*** GIVEN RECORDS Section Begins ***
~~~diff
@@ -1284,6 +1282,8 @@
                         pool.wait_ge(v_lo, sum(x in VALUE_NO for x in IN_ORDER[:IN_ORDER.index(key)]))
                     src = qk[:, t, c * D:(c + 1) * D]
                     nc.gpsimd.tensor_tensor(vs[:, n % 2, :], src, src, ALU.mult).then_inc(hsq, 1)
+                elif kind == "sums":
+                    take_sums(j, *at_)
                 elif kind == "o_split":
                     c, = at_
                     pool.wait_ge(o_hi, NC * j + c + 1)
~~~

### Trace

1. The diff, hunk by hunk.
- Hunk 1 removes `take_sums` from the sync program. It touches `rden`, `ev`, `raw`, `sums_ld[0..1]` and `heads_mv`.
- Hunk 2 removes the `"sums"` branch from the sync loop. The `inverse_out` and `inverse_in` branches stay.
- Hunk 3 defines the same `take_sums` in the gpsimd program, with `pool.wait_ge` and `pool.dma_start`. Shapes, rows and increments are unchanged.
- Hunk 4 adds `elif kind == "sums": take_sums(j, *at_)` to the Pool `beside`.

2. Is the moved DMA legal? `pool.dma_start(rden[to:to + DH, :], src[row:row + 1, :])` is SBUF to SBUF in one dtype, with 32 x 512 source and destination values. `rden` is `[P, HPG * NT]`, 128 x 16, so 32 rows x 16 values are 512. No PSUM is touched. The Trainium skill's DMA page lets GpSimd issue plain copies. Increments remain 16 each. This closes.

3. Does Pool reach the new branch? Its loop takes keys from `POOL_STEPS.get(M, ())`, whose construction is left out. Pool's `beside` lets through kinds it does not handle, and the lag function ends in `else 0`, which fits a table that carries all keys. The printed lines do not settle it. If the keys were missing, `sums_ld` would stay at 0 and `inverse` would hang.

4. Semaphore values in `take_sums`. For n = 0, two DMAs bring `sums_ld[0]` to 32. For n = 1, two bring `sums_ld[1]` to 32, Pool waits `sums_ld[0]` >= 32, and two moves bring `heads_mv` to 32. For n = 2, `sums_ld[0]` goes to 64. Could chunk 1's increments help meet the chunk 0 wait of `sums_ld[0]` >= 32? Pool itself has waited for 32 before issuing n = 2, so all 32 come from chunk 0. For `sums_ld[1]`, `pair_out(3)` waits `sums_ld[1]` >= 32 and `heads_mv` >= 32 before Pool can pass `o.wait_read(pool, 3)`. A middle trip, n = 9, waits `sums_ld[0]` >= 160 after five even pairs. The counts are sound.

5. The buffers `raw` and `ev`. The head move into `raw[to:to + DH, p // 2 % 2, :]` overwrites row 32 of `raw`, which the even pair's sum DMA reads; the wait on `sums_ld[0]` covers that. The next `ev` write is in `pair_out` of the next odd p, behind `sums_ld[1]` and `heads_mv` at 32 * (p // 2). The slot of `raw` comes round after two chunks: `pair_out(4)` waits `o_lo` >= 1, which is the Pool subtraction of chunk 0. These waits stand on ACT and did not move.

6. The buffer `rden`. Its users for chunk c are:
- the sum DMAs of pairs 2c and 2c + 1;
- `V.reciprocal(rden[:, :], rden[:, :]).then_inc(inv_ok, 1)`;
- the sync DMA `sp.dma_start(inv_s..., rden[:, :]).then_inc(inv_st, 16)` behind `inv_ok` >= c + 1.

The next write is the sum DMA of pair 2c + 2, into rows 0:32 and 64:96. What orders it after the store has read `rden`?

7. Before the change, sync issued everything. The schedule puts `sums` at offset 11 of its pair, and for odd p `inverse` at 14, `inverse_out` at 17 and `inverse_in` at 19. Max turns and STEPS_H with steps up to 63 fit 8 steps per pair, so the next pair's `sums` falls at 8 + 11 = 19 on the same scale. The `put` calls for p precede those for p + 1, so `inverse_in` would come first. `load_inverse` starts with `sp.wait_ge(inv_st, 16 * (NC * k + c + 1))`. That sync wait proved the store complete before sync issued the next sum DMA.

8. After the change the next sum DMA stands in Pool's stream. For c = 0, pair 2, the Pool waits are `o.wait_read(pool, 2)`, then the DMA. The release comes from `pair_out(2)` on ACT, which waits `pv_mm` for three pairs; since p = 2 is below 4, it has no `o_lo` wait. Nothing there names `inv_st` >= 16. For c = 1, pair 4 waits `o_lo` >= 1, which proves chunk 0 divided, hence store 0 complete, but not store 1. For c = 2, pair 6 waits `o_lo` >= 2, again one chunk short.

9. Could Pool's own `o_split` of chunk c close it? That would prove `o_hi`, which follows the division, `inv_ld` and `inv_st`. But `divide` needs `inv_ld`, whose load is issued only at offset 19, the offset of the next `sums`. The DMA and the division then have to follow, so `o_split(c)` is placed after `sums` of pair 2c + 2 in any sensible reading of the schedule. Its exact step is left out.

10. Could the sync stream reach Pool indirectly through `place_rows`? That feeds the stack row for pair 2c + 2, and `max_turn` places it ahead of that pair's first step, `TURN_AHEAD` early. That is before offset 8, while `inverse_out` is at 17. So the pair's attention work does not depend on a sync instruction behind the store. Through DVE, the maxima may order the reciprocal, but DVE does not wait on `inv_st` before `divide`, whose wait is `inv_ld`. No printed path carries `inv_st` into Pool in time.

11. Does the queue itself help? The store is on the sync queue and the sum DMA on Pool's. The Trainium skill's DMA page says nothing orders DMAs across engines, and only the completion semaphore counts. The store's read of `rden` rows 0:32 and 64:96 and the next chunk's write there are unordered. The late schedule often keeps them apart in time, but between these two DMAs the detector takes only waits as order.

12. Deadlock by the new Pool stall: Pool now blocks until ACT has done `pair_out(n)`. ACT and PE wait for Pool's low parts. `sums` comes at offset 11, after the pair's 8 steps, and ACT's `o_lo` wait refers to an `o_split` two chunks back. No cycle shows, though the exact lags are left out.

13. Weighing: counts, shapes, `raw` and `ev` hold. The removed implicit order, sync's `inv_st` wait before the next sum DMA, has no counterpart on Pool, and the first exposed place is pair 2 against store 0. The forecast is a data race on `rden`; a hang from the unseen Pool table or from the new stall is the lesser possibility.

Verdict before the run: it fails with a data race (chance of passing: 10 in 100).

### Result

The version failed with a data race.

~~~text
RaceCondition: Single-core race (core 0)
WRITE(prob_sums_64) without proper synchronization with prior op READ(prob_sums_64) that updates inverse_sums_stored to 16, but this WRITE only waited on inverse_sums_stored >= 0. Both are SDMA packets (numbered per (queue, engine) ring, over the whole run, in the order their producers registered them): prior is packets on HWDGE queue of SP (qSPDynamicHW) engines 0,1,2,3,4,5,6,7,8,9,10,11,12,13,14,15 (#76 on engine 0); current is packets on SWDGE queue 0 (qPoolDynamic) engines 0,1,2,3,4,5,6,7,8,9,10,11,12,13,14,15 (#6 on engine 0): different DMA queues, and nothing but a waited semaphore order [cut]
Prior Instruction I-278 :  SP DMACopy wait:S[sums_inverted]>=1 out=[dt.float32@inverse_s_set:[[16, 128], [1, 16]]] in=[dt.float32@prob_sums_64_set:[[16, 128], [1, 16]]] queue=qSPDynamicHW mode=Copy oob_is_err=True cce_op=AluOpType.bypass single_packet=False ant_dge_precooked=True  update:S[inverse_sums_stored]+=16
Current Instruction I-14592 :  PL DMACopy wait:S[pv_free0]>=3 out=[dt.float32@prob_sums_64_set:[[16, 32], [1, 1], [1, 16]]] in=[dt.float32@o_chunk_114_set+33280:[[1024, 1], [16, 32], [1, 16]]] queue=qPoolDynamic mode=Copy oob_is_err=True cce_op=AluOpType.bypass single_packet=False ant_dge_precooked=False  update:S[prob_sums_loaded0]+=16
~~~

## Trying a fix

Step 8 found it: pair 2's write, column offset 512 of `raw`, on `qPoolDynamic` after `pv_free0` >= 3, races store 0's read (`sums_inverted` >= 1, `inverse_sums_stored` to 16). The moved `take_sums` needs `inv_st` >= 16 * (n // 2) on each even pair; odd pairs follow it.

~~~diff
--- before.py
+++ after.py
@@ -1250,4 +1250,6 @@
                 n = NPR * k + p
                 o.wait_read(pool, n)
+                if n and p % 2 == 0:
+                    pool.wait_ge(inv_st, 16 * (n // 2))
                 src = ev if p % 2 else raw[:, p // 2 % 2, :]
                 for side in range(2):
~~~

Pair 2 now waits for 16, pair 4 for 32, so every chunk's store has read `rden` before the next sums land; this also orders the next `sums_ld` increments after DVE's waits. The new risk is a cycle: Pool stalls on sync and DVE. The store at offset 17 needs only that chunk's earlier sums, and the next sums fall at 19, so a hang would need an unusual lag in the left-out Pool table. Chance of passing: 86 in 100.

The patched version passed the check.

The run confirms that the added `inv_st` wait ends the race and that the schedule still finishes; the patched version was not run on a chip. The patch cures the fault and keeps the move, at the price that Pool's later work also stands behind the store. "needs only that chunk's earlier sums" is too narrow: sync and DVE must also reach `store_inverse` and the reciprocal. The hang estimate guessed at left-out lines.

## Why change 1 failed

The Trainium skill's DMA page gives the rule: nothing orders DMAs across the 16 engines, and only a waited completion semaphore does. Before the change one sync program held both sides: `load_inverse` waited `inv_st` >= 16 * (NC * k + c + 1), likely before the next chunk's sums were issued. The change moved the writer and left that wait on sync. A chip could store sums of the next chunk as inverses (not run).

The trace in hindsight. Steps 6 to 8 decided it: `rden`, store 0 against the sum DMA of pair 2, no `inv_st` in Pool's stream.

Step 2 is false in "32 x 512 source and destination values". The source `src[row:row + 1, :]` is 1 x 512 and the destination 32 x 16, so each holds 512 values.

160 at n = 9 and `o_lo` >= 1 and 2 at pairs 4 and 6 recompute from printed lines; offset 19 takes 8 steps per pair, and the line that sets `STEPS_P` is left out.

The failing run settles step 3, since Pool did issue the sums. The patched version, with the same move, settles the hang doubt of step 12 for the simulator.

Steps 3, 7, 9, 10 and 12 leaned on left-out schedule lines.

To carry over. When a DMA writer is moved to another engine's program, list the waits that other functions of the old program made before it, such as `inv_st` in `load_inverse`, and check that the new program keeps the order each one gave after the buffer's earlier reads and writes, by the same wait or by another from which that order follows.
*** GIVEN RECORDS Section Ends ***
**PROBLEM DESCRIPTION:**
Filter on the word "removes": copy each matching line from the entries above.

**THE COMPLETED TASK:**
- Hunk 1 removes `take_sums` from the sync program. It touches `rden`, `ev`, `raw`, `sums_ld[0..1]` and `heads_mv`.
- Hunk 2 removes the `"sums"` branch from the sync loop. The `inverse_out` and `inverse_in` branches stay.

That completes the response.